## YOUR GOAL
All entries below are to be set down again exactly as given.

[SUPPLIED RECORDS — start]

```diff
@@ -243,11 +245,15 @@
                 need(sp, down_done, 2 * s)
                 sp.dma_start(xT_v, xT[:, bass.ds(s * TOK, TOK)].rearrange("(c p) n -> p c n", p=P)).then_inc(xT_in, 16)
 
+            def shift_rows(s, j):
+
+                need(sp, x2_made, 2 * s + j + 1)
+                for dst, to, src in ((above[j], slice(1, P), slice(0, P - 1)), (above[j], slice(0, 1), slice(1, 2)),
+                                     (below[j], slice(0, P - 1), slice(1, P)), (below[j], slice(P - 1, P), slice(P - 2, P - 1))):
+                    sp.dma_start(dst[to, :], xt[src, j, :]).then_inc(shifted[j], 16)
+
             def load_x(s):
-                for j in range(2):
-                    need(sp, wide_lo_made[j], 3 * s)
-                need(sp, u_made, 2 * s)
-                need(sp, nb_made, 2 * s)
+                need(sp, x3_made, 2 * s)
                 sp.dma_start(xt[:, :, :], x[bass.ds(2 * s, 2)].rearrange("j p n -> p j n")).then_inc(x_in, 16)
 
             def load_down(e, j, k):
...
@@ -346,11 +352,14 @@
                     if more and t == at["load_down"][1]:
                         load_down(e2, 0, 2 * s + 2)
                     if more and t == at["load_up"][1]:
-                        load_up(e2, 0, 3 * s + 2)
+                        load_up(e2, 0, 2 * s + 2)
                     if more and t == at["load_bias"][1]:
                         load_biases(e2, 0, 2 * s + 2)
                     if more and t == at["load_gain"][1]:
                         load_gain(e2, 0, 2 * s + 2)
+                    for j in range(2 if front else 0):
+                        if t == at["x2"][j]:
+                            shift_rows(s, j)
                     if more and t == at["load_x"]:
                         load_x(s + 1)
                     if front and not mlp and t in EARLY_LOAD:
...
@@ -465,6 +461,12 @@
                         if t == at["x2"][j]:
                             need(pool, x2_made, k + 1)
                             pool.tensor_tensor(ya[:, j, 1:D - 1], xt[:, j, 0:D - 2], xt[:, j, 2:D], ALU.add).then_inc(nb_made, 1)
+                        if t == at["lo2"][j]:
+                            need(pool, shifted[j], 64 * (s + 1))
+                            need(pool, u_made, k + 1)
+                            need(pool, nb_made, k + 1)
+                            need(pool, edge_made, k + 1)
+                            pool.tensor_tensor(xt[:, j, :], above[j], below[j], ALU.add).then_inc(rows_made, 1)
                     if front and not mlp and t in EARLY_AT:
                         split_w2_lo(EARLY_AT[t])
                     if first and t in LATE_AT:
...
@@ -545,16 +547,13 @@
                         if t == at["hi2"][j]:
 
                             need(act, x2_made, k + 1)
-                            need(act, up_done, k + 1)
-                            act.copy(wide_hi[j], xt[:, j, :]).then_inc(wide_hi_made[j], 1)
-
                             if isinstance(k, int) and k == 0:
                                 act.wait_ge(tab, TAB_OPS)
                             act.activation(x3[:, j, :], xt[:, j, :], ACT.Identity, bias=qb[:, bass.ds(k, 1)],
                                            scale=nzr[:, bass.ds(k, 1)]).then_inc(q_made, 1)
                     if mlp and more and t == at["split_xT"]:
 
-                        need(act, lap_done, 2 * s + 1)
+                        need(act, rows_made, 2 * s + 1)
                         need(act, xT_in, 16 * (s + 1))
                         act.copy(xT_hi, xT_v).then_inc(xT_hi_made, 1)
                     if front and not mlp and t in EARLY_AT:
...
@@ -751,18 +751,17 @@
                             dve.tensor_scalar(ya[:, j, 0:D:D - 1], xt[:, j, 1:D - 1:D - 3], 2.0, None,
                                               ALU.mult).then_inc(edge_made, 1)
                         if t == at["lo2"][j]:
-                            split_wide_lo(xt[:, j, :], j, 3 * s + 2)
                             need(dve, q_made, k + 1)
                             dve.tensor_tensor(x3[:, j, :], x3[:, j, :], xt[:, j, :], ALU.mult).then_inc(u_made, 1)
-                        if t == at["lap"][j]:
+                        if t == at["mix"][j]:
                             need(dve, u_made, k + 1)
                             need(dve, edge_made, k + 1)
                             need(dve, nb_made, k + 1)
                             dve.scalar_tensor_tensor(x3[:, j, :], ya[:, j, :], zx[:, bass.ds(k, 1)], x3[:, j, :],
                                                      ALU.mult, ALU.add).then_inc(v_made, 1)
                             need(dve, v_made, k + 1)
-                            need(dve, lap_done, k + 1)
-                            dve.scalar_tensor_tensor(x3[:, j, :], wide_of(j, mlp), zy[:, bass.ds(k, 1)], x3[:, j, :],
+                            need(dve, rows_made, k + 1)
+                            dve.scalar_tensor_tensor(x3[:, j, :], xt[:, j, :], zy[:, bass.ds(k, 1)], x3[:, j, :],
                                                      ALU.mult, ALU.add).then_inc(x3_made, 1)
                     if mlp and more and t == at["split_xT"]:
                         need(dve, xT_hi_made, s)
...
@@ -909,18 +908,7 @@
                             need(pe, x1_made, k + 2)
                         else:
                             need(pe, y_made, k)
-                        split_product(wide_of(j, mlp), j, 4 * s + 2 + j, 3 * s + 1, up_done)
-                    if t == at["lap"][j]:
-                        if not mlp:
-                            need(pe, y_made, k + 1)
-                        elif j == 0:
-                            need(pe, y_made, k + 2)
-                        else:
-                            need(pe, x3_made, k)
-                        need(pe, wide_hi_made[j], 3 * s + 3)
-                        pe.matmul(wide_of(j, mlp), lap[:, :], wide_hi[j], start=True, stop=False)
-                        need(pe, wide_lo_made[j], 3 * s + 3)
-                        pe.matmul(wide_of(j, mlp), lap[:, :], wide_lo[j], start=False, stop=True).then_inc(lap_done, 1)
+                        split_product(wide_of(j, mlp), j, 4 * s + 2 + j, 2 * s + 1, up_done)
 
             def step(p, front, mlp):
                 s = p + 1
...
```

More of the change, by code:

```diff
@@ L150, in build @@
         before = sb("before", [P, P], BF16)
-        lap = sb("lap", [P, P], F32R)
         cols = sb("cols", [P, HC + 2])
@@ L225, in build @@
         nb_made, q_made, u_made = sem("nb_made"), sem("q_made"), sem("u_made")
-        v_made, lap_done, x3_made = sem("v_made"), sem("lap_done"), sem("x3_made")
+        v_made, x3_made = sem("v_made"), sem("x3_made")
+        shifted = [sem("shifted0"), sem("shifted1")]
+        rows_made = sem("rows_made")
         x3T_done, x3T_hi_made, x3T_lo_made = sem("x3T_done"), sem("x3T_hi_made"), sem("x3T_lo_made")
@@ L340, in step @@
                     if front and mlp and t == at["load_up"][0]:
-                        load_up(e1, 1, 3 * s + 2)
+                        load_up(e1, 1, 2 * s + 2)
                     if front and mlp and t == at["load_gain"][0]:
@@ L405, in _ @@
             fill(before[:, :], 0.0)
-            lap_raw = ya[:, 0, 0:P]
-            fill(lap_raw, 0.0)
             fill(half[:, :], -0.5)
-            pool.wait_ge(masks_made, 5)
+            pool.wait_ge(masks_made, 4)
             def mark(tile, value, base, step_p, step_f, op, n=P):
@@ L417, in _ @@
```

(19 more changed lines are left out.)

[SUPPLIED RECORDS — finish]

## EXERCISE SOLUTION
```diff
@@ -243,11 +245,15 @@
                 need(sp, down_done, 2 * s)
                 sp.dma_start(xT_v, xT[:, bass.ds(s * TOK, TOK)].rearrange("(c p) n -> p c n", p=P)).then_inc(xT_in, 16)
 
+            def shift_rows(s, j):
+
+                need(sp, x2_made, 2 * s + j + 1)
+                for dst, to, src in ((above[j], slice(1, P), slice(0, P - 1)), (above[j], slice(0, 1), slice(1, 2)),
+                                     (below[j], slice(0, P - 1), slice(1, P)), (below[j], slice(P - 1, P), slice(P - 2, P - 1))):
+                    sp.dma_start(dst[to, :], xt[src, j, :]).then_inc(shifted[j], 16)
+
             def load_x(s):
-                for j in range(2):
-                    need(sp, wide_lo_made[j], 3 * s)
-                need(sp, u_made, 2 * s)
-                need(sp, nb_made, 2 * s)
+                need(sp, x3_made, 2 * s)
                 sp.dma_start(xt[:, :, :], x[bass.ds(2 * s, 2)].rearrange("j p n -> p j n")).then_inc(x_in, 16)
 
             def load_down(e, j, k):
...
@@ -346,11 +352,14 @@
                     if more and t == at["load_down"][1]:
                         load_down(e2, 0, 2 * s + 2)
                     if more and t == at["load_up"][1]:
-                        load_up(e2, 0, 3 * s + 2)
+                        load_up(e2, 0, 2 * s + 2)
                     if more and t == at["load_bias"][1]:
                         load_biases(e2, 0, 2 * s + 2)
                     if more and t == at["load_gain"][1]:
                         load_gain(e2, 0, 2 * s + 2)
+                    for j in range(2 if front else 0):
+                        if t == at["x2"][j]:
+                            shift_rows(s, j)
                     if more and t == at["load_x"]:
                         load_x(s + 1)
                     if front and not mlp and t in EARLY_LOAD:
...
@@ -465,6 +461,12 @@
                         if t == at["x2"][j]:
                             need(pool, x2_made, k + 1)
                             pool.tensor_tensor(ya[:, j, 1:D - 1], xt[:, j, 0:D - 2], xt[:, j, 2:D], ALU.add).then_inc(nb_made, 1)
+                        if t == at["lo2"][j]:
+                            need(pool, shifted[j], 64 * (s + 1))
+                            need(pool, u_made, k + 1)
+                            need(pool, nb_made, k + 1)
+                            need(pool, edge_made, k + 1)
+                            pool.tensor_tensor(xt[:, j, :], above[j], below[j], ALU.add).then_inc(rows_made, 1)
                     if front and not mlp and t in EARLY_AT:
                         split_w2_lo(EARLY_AT[t])
                     if first and t in LATE_AT:
...
@@ -545,16 +547,13 @@
                         if t == at["hi2"][j]:
 
                             need(act, x2_made, k + 1)
-                            need(act, up_done, k + 1)
-                            act.copy(wide_hi[j], xt[:, j, :]).then_inc(wide_hi_made[j], 1)
-
                             if isinstance(k, int) and k == 0:
                                 act.wait_ge(tab, TAB_OPS)
                             act.activation(x3[:, j, :], xt[:, j, :], ACT.Identity, bias=qb[:, bass.ds(k, 1)],
                                            scale=nzr[:, bass.ds(k, 1)]).then_inc(q_made, 1)
                     if mlp and more and t == at["split_xT"]:
 
-                        need(act, lap_done, 2 * s + 1)
+                        need(act, rows_made, 2 * s + 1)
                         need(act, xT_in, 16 * (s + 1))
                         act.copy(xT_hi, xT_v).then_inc(xT_hi_made, 1)
                     if front and not mlp and t in EARLY_AT:
...
@@ -751,18 +751,17 @@
                             dve.tensor_scalar(ya[:, j, 0:D:D - 1], xt[:, j, 1:D - 1:D - 3], 2.0, None,
                                               ALU.mult).then_inc(edge_made, 1)
                         if t == at["lo2"][j]:
-                            split_wide_lo(xt[:, j, :], j, 3 * s + 2)
                             need(dve, q_made, k + 1)
                             dve.tensor_tensor(x3[:, j, :], x3[:, j, :], xt[:, j, :], ALU.mult).then_inc(u_made, 1)
-                        if t == at["lap"][j]:
+                        if t == at["mix"][j]:
                             need(dve, u_made, k + 1)
                             need(dve, edge_made, k + 1)
                             need(dve, nb_made, k + 1)
                             dve.scalar_tensor_tensor(x3[:, j, :], ya[:, j, :], zx[:, bass.ds(k, 1)], x3[:, j, :],
                                                      ALU.mult, ALU.add).then_inc(v_made, 1)
                             need(dve, v_made, k + 1)
-                            need(dve, lap_done, k + 1)
-                            dve.scalar_tensor_tensor(x3[:, j, :], wide_of(j, mlp), zy[:, bass.ds(k, 1)], x3[:, j, :],
+                            need(dve, rows_made, k + 1)
+                            dve.scalar_tensor_tensor(x3[:, j, :], xt[:, j, :], zy[:, bass.ds(k, 1)], x3[:, j, :],
                                                      ALU.mult, ALU.add).then_inc(x3_made, 1)
                     if mlp and more and t == at["split_xT"]:
                         need(dve, xT_hi_made, s)
...
@@ -909,18 +908,7 @@
                             need(pe, x1_made, k + 2)
                         else:
                             need(pe, y_made, k)
-                        split_product(wide_of(j, mlp), j, 4 * s + 2 + j, 3 * s + 1, up_done)
-                    if t == at["lap"][j]:
-                        if not mlp:
-                            need(pe, y_made, k + 1)
-                        elif j == 0:
-                            need(pe, y_made, k + 2)
-                        else:
-                            need(pe, x3_made, k)
-                        need(pe, wide_hi_made[j], 3 * s + 3)
-                        pe.matmul(wide_of(j, mlp), lap[:, :], wide_hi[j], start=True, stop=False)
-                        need(pe, wide_lo_made[j], 3 * s + 3)
-                        pe.matmul(wide_of(j, mlp), lap[:, :], wide_lo[j], start=False, stop=True).then_inc(lap_done, 1)
+                        split_product(wide_of(j, mlp), j, 4 * s + 2 + j, 2 * s + 1, up_done)
 
             def step(p, front, mlp):
                 s = p + 1
...
```

More of the change, by code:

```diff
@@ L150, in build @@
         before = sb("before", [P, P], BF16)
-        lap = sb("lap", [P, P], F32R)
         cols = sb("cols", [P, HC + 2])
@@ L225, in build @@
         nb_made, q_made, u_made = sem("nb_made"), sem("q_made"), sem("u_made")
-        v_made, lap_done, x3_made = sem("v_made"), sem("lap_done"), sem("x3_made")
+        v_made, x3_made = sem("v_made"), sem("x3_made")
+        shifted = [sem("shifted0"), sem("shifted1")]
+        rows_made = sem("rows_made")
         x3T_done, x3T_hi_made, x3T_lo_made = sem("x3T_done"), sem("x3T_hi_made"), sem("x3T_lo_made")
@@ L340, in step @@
                     if front and mlp and t == at["load_up"][0]:
-                        load_up(e1, 1, 3 * s + 2)
+                        load_up(e1, 1, 2 * s + 2)
                     if front and mlp and t == at["load_gain"][0]:
@@ L405, in _ @@
             fill(before[:, :], 0.0)
-            lap_raw = ya[:, 0, 0:P]
-            fill(lap_raw, 0.0)
             fill(half[:, :], -0.5)
-            pool.wait_ge(masks_made, 5)
+            pool.wait_ge(masks_made, 4)
             def mark(tile, value, base, step_p, step_f, op, n=P):
@@ L417, in _ @@
```

(19 more changed lines are left out.)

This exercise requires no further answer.